El Cielo et ses cavernes
La région de “El Cielo” est une réserve naturelle inscrite au patrimoine mondial de l’UNESCO (figure 3). C’est un endroit situé en altitude avec une végétation luxuriante et particulière. Entre autres, on y trouve des pins et des bouleaux qui ne se trouvent que dans cette région. Le sol est composé de roches calcaires, ce qui a généré un karst complexe et encore mal connu. Les espèces troglobies (spécialistes des cavernes) qui s’y trouvent, ne se rencontrent nulle part ailleurs sur la planète. Plusieurs espèces de scorpions, d’araignées et de coléoptères ne sont connues que dans cette réserve de la biosphère.
D’autres exemples
La réserve d’El Cielo au Mexique est un excellent exemple d’endémisme en Amérique du Nord, mais il y en a d’autres tout aussi extraordinaires sur la planète. La Nouvelle-Zélande, par exemple, possède un taux d’endémisme de 95% ! Ce qui veut dire que 95% des plantes et des animaux de ce pays ne se trouvent qu'à cet endroit du globe. Madagascar est aussi un excellent exemple avec des centaines de plantes et animaux qui ne se trouvent que sur cette île. Madagascar a cependant été victime de l’exploitation sauvage des humains : il ne reste pratiquement plus rien de ce qui a été, il y a une centaine d’années, un endroit où se trouvaient une faune et une flore uniques au monde.

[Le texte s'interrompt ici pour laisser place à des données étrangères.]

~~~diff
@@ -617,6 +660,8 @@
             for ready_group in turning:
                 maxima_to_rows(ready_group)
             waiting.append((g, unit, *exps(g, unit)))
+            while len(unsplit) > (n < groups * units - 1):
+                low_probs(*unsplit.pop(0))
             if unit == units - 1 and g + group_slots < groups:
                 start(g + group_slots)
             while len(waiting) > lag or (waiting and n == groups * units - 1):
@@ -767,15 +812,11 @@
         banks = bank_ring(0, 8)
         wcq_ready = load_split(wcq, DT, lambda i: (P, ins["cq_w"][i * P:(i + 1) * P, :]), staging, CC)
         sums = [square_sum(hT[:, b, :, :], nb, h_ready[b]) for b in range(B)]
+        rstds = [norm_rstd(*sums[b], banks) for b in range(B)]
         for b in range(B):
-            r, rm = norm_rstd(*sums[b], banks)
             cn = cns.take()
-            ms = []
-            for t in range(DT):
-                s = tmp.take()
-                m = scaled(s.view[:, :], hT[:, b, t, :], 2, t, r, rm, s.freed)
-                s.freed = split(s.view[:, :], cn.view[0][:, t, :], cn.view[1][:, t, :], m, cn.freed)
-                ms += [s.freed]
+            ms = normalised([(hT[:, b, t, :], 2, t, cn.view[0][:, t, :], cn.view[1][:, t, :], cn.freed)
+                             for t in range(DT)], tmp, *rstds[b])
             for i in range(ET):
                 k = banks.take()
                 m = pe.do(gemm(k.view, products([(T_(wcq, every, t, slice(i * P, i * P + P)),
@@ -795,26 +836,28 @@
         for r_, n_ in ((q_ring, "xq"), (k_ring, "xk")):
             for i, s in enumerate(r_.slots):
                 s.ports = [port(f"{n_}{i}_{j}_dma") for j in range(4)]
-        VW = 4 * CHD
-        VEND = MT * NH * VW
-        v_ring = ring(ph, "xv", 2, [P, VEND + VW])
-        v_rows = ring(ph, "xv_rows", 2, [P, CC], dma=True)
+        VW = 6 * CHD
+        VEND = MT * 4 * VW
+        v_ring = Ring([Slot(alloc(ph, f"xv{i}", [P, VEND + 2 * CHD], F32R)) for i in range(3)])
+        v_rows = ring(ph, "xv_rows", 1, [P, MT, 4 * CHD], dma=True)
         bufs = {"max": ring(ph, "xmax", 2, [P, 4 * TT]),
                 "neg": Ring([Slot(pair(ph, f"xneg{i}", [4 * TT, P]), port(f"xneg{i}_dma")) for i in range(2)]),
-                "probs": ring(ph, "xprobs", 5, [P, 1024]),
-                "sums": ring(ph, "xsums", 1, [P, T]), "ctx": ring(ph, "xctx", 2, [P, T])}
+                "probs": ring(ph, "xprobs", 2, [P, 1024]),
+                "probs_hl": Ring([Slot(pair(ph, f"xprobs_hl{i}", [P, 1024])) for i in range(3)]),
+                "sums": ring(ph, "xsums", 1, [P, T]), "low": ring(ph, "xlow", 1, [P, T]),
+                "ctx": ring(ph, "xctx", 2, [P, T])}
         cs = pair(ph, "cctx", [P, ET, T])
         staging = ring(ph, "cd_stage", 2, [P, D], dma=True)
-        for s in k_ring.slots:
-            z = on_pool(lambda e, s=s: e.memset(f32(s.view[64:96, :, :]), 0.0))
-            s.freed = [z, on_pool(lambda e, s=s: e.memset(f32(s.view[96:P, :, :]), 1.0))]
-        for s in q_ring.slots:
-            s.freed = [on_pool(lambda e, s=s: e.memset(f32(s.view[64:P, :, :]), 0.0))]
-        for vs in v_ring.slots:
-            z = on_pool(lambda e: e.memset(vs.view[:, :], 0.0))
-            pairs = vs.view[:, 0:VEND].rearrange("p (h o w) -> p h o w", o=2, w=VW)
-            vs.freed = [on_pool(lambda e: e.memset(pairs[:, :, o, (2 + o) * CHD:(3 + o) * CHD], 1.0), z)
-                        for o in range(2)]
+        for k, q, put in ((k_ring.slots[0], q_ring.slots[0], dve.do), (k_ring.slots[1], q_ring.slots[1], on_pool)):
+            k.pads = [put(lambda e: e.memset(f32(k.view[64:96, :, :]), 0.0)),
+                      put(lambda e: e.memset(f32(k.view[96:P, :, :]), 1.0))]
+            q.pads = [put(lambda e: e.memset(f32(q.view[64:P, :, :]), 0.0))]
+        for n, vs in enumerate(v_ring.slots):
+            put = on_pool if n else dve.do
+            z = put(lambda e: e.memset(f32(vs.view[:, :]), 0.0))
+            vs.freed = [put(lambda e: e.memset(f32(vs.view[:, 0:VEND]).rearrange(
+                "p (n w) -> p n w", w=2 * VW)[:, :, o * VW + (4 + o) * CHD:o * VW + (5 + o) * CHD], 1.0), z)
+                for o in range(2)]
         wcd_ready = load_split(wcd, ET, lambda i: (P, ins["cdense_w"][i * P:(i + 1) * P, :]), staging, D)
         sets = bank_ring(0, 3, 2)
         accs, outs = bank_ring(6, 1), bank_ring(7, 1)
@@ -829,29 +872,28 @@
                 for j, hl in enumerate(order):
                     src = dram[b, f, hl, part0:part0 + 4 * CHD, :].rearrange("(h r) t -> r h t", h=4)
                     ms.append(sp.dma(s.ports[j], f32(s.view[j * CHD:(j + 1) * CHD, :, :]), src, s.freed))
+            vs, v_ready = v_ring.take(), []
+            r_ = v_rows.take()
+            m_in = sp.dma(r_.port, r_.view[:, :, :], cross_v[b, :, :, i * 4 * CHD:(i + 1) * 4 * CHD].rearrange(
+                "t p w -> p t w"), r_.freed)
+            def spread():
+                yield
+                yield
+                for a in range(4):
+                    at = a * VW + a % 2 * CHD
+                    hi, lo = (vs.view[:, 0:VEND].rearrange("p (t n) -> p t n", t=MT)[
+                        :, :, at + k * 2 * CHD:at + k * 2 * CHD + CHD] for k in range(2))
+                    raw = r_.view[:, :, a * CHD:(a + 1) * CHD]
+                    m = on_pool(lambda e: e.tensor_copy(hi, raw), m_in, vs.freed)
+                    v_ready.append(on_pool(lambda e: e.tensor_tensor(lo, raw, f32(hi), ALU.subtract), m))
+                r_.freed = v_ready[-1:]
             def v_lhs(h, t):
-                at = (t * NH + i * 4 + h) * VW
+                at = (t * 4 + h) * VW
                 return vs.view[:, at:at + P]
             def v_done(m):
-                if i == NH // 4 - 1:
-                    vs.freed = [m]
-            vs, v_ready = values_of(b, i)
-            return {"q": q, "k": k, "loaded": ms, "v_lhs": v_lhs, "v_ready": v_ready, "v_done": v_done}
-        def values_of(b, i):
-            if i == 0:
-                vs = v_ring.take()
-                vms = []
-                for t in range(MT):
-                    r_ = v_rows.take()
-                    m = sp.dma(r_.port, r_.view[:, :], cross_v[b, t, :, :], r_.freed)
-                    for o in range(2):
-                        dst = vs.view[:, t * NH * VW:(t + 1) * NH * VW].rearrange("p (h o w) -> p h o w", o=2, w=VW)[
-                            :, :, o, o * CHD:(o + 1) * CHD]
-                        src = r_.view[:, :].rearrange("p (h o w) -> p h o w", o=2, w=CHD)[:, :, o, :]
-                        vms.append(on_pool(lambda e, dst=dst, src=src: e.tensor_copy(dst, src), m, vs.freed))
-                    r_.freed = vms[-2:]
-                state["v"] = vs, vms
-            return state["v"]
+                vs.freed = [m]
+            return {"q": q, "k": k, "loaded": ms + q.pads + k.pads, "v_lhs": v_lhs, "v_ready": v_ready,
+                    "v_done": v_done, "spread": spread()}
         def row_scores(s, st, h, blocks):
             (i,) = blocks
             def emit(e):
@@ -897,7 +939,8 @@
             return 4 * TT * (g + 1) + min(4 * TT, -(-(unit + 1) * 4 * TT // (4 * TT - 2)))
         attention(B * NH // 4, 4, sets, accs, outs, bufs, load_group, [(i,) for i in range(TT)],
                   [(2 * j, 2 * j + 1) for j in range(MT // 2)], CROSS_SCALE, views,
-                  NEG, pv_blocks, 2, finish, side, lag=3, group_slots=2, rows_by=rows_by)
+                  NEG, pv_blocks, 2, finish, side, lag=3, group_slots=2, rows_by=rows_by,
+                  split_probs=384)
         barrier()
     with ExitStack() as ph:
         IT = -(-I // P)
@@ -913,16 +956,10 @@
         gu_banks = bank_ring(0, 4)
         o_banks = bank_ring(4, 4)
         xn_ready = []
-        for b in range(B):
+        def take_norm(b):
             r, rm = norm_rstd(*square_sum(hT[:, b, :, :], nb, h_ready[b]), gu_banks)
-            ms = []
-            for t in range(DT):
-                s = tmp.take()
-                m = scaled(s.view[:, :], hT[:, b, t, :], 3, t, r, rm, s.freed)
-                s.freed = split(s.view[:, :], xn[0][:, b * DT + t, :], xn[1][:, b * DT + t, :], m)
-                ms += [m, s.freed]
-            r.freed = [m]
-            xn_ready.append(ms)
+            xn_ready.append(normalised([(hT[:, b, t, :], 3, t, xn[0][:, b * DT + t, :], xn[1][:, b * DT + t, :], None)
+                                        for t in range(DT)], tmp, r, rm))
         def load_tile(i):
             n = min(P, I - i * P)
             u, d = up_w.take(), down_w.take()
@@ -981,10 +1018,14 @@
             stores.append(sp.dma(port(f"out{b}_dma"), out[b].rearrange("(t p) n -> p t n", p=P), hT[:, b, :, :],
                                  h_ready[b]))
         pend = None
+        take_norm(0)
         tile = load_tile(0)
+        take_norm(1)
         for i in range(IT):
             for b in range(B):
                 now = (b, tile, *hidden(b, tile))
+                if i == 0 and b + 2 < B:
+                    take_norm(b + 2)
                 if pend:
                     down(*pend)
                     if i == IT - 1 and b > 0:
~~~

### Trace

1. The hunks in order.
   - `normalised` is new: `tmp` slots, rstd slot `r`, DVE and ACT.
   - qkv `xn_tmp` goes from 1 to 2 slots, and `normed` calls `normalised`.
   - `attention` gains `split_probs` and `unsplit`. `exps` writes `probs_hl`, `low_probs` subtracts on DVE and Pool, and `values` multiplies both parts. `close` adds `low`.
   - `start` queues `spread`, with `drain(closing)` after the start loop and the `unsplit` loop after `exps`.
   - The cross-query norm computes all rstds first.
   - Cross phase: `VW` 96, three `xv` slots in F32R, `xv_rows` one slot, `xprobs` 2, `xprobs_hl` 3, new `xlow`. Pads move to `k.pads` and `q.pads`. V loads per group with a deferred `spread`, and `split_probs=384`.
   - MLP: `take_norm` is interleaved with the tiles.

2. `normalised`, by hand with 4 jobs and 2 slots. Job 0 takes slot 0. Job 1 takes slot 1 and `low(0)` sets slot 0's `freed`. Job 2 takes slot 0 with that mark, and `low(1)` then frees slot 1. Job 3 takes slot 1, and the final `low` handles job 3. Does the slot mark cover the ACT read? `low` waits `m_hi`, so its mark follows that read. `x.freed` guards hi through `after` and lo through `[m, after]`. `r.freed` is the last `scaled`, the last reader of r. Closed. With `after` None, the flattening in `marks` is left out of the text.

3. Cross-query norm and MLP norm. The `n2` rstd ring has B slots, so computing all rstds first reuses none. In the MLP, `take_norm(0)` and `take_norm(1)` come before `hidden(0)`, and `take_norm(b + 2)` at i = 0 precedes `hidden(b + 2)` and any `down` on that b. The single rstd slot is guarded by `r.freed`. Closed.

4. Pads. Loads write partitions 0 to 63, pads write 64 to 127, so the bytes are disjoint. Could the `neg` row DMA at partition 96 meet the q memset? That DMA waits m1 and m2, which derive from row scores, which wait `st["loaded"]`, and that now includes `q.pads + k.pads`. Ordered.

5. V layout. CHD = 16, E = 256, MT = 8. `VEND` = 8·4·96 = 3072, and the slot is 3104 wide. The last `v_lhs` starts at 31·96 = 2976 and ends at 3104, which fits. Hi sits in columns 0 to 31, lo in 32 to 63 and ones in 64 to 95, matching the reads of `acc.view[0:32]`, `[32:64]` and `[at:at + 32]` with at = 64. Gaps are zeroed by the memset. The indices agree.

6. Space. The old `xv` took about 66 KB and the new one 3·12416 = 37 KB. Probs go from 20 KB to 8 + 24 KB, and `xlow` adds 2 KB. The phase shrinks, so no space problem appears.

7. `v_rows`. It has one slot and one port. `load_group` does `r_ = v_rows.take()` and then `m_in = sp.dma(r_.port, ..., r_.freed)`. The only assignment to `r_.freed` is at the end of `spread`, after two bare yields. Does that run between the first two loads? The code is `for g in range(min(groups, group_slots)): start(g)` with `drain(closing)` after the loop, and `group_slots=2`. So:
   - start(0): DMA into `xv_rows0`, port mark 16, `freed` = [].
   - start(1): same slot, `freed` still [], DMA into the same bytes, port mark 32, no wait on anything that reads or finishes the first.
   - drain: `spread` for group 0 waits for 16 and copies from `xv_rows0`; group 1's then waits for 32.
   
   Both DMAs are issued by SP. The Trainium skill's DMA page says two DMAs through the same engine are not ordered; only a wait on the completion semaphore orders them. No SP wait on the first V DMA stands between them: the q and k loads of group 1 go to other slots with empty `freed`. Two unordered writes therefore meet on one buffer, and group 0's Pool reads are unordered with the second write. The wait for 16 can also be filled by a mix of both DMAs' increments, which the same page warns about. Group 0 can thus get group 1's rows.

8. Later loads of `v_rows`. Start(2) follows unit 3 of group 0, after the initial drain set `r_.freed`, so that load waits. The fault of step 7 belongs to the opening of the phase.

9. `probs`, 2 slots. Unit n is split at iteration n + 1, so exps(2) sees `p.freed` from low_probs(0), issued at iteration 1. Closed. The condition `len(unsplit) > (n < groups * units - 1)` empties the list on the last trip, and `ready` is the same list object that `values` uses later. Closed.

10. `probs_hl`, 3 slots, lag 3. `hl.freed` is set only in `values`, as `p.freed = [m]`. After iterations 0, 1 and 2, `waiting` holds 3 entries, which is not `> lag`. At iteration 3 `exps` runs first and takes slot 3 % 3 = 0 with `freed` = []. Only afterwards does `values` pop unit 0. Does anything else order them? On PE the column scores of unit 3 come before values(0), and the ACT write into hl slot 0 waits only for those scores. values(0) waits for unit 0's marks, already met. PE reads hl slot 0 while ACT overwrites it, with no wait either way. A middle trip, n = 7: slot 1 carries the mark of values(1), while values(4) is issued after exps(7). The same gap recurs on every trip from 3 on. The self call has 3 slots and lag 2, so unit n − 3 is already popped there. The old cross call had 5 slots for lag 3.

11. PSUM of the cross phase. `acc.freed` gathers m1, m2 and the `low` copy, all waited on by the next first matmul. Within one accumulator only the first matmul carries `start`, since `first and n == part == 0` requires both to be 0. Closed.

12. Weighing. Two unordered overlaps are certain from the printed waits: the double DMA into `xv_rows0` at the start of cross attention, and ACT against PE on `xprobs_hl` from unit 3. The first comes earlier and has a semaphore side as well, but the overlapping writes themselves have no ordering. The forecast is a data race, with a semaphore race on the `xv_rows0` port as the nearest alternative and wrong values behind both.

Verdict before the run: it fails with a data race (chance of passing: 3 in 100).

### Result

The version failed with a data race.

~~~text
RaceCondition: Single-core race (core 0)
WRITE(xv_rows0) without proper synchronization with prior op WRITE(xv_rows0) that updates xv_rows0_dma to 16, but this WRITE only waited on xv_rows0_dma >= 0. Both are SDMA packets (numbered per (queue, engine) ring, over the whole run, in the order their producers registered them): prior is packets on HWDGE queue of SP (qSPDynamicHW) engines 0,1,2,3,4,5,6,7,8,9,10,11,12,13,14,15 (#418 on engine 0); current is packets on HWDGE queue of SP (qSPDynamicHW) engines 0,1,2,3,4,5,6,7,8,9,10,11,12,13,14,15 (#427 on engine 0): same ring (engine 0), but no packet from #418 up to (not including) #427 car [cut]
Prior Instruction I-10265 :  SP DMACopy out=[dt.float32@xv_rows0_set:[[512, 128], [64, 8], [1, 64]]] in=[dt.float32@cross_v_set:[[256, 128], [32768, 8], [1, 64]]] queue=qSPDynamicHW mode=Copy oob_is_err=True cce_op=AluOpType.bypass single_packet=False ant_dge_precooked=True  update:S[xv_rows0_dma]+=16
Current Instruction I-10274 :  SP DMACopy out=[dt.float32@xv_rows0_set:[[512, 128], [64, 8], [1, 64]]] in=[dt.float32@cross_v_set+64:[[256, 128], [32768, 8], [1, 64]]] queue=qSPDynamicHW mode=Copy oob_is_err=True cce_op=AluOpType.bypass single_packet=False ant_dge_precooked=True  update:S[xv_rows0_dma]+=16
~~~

La perte d’espèces et la baisse de la diversité biologique sont des exemples frappants qui sont malheureusement généralisables à l’ensemble de la planète. La disparition des animaux est un problème accentué par l’activité humaine. La conscientisation de cette situation est à l’origine de différents mouvements de conservation de la nature, et même de disciplines scientifiques vouées à mieux comprendre le phénomène.